Let's train the index using the documents, train_queries and train_documents we have gathered.

import torch
from neural_cherche import models
from neural_tree import clustering, trees, utils

model = models.ColBERT(
    model_name_or_path="raphaelsty/neural-cherche-colbert",
    device="cuda" if torch.cuda.is_available() else "cpu",
)

tree = trees.ColBERT(
    key="id",
    on=["content"],
    model=model,
    documents=documents,
    leaf_balance_factor=100,  # Number of documents per leaf
    branch_balance_factor=5,  # Number children per node
    n_jobs=-1,  # set to 1 with Google Colab
)

optimizer = torch.optim.AdamW(lr=3e-3, params=list(tree.parameters()))

for step, batch_queries, batch_documents in utils.iter(
    queries=train_queries,
    documents=train_documents,
    shuffle=True,
    epochs=50,
    batch_size=32,
):
    loss = tree.loss(
        queries=batch_queries,
        documents=batch_documents,
    )

    loss.backward()
    optimizer.step()
    optimizer.zero_grad(set_to_none=True)

Let's now duplicate some documents of the tree in order to increase accuracy.
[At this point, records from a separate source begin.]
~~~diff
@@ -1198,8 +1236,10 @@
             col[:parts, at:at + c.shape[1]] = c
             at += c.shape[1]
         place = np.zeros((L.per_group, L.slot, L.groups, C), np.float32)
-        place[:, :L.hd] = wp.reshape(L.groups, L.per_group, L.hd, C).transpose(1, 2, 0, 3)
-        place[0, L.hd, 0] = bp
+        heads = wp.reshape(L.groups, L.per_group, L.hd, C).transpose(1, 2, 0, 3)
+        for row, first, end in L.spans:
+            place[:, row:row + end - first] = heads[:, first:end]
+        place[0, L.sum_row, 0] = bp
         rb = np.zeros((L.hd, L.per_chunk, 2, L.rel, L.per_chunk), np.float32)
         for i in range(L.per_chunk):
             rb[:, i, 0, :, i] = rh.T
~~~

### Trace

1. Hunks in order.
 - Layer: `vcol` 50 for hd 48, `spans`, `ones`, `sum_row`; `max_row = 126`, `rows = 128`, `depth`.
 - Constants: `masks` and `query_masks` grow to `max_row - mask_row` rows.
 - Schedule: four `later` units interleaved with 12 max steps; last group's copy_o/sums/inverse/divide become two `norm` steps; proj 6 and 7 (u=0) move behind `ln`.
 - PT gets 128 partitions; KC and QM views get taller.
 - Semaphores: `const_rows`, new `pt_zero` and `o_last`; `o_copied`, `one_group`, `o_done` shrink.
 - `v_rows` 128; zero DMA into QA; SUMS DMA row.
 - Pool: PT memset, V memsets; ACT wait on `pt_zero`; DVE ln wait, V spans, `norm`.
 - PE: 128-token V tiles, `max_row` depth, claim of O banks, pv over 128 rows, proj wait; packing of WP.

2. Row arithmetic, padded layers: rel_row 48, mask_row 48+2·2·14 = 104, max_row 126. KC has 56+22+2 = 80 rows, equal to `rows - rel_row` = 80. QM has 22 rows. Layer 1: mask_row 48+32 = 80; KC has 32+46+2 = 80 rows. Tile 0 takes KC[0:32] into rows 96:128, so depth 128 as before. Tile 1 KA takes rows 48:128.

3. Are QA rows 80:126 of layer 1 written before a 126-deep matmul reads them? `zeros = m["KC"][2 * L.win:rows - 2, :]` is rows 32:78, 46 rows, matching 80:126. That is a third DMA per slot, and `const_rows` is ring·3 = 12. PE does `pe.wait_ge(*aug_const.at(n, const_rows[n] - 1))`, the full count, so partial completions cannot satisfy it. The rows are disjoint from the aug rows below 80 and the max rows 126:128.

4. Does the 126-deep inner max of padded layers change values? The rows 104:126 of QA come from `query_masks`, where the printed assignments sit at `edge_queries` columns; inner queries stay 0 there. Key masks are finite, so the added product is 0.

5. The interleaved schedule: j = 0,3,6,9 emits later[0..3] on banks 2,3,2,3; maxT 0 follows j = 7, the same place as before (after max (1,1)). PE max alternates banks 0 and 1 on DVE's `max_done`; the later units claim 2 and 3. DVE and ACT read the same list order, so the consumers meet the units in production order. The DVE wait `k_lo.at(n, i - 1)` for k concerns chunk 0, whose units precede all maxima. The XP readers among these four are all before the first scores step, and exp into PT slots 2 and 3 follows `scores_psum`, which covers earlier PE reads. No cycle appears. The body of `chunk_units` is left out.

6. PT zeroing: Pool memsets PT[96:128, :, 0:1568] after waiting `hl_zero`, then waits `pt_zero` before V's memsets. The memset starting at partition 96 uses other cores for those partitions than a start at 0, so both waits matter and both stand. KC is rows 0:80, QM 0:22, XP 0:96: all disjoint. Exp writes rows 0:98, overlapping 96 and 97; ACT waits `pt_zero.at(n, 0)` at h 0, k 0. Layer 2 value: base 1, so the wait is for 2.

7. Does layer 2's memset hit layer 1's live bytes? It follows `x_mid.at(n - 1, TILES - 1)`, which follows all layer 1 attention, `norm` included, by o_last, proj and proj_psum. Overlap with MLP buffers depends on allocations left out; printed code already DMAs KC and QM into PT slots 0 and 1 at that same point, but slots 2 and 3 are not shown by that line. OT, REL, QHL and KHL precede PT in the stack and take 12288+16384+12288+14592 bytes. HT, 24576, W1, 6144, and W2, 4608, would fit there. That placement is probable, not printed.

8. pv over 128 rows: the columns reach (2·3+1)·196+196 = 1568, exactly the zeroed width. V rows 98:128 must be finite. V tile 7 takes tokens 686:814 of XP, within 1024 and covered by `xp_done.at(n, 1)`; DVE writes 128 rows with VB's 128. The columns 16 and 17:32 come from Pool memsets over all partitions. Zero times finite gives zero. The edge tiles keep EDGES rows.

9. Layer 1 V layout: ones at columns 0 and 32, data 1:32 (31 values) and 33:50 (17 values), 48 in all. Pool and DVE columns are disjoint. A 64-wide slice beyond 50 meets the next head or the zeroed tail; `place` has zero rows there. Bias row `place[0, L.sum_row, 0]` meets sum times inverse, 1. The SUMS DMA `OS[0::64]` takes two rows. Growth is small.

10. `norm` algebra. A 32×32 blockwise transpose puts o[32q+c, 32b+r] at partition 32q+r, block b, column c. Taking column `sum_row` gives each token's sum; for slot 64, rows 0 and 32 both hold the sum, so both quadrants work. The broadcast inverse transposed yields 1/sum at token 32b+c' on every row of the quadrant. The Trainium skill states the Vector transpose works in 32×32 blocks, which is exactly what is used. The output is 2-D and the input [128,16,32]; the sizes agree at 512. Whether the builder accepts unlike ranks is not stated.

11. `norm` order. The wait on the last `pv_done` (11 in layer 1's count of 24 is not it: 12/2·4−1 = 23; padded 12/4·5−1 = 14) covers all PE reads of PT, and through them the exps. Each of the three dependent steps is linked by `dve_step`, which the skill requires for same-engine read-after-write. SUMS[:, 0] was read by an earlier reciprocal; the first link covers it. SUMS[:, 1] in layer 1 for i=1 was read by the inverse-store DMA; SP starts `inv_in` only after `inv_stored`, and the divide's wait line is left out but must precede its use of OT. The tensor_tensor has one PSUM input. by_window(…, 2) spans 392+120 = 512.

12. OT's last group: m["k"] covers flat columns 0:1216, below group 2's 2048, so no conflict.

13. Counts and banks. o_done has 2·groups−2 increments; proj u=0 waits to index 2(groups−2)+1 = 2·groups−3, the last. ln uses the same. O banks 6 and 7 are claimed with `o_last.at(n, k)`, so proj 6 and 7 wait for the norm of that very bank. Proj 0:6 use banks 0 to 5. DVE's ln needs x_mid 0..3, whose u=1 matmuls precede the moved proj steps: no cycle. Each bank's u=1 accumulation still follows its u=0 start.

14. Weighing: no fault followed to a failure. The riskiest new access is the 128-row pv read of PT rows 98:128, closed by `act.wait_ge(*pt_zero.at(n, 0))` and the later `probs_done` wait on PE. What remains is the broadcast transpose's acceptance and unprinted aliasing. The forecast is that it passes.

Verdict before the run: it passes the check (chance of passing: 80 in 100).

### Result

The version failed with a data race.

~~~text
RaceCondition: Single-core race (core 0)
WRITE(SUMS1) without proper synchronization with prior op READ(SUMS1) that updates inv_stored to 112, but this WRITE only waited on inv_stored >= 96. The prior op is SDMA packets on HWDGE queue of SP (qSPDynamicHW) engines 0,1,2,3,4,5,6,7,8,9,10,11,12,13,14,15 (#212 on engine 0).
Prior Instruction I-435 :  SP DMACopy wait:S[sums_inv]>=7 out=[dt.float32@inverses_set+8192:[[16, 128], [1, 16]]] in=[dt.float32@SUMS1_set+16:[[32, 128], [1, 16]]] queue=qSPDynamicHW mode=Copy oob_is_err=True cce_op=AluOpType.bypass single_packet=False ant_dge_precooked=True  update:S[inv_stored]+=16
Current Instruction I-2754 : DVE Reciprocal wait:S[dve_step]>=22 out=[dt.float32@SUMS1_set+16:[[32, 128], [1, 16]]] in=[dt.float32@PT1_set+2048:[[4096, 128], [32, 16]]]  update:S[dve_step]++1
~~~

documents_to_leafs = clustering.optimize_leafs(
    tree=tree,
    queries=train_queries + test_queries,
    documents=documents,
)

tree = tree.add(
    documents=documents,
    documents_to_leafs=documents_to_leafs,
)

We are now ready to retrieve documents:

scores = tree(
    queries=["bordeaux", "milan"],
    k_leafs=2,
    k=2,
)

print(scores["documents"])
[
    [
        {"id": 4, "similarity": 5.28, "leaf": "12"},
        {"id": 0, "similarity": 3.17, "leaf": "12"},
    ],
    [
        {"id": 5, "similarity": 5.11, "leaf": "10"},
        {"id": 2, "similarity": 3.57, "leaf": "10"},
    ],
]

Evaluation

We can evaluate the performance of the tree using the following code:

documents, queries_ids, test_queries, qrels = datasets.load_beir_test(
    dataset_name="scifact",
)

candidates = tree(
    queries=test_queries,
    k_leafs=2,
    k=10,
)

scores = utils.evaluate(
    scores=candidates["documents"],
    qrels=qrels,
    queries_ids=queries_ids,
)

print(scores)

Benchmarks

Scifact Dataset
Vanilla Neural-Tree
model HuggingFace Checkpoint ndcg@10 hits@10 hits@1 queries / second ndcg@10 hits@10 hits@1 queries / second Acceleration
TfIdf
Cherche
- 0,61 0,85 0,47 760 0,56 0,82 0,42 1080 +42.11%
SentenceTransformer GPU
Faiss.IndexFlatL2 CPU
sentence-transformers/all-mpnet-base-v2 0,66 0,89 0,53 475 0,66 0,88 0,53 518 +9.05%
ColBERT
Neural-Cherche GPU
raphaelsty/neural-cherche-colbert 0,70 0,92 0,58 3 0,70 0,91 0,59 256 x85

Note that this benchmark do not implement ColBERTV2 efficient retrieval but rather compare ColBERT raw retrieval with Neural-Tree. We could accelerate SentenceTransformer vanilla by using optimized Faiss index.

Contributing

We welcome contributions to Neural-Tree, a tool designed to enhance tree visualization, model node topics, and leverage the tree structure to expedite Large Language Model (LLM) searches. Our focus includes refining the clustering of ColBERT embeddings through hierarchical clustering, which is currently facilitated by TfIdf. Additionally, there's an opportunity to contribute towards optimizing clustering, aiming to achieve comprehensive ColBERT cluster optimization independently of TfIdf.

License

This project is licensed under the terms of the MIT license.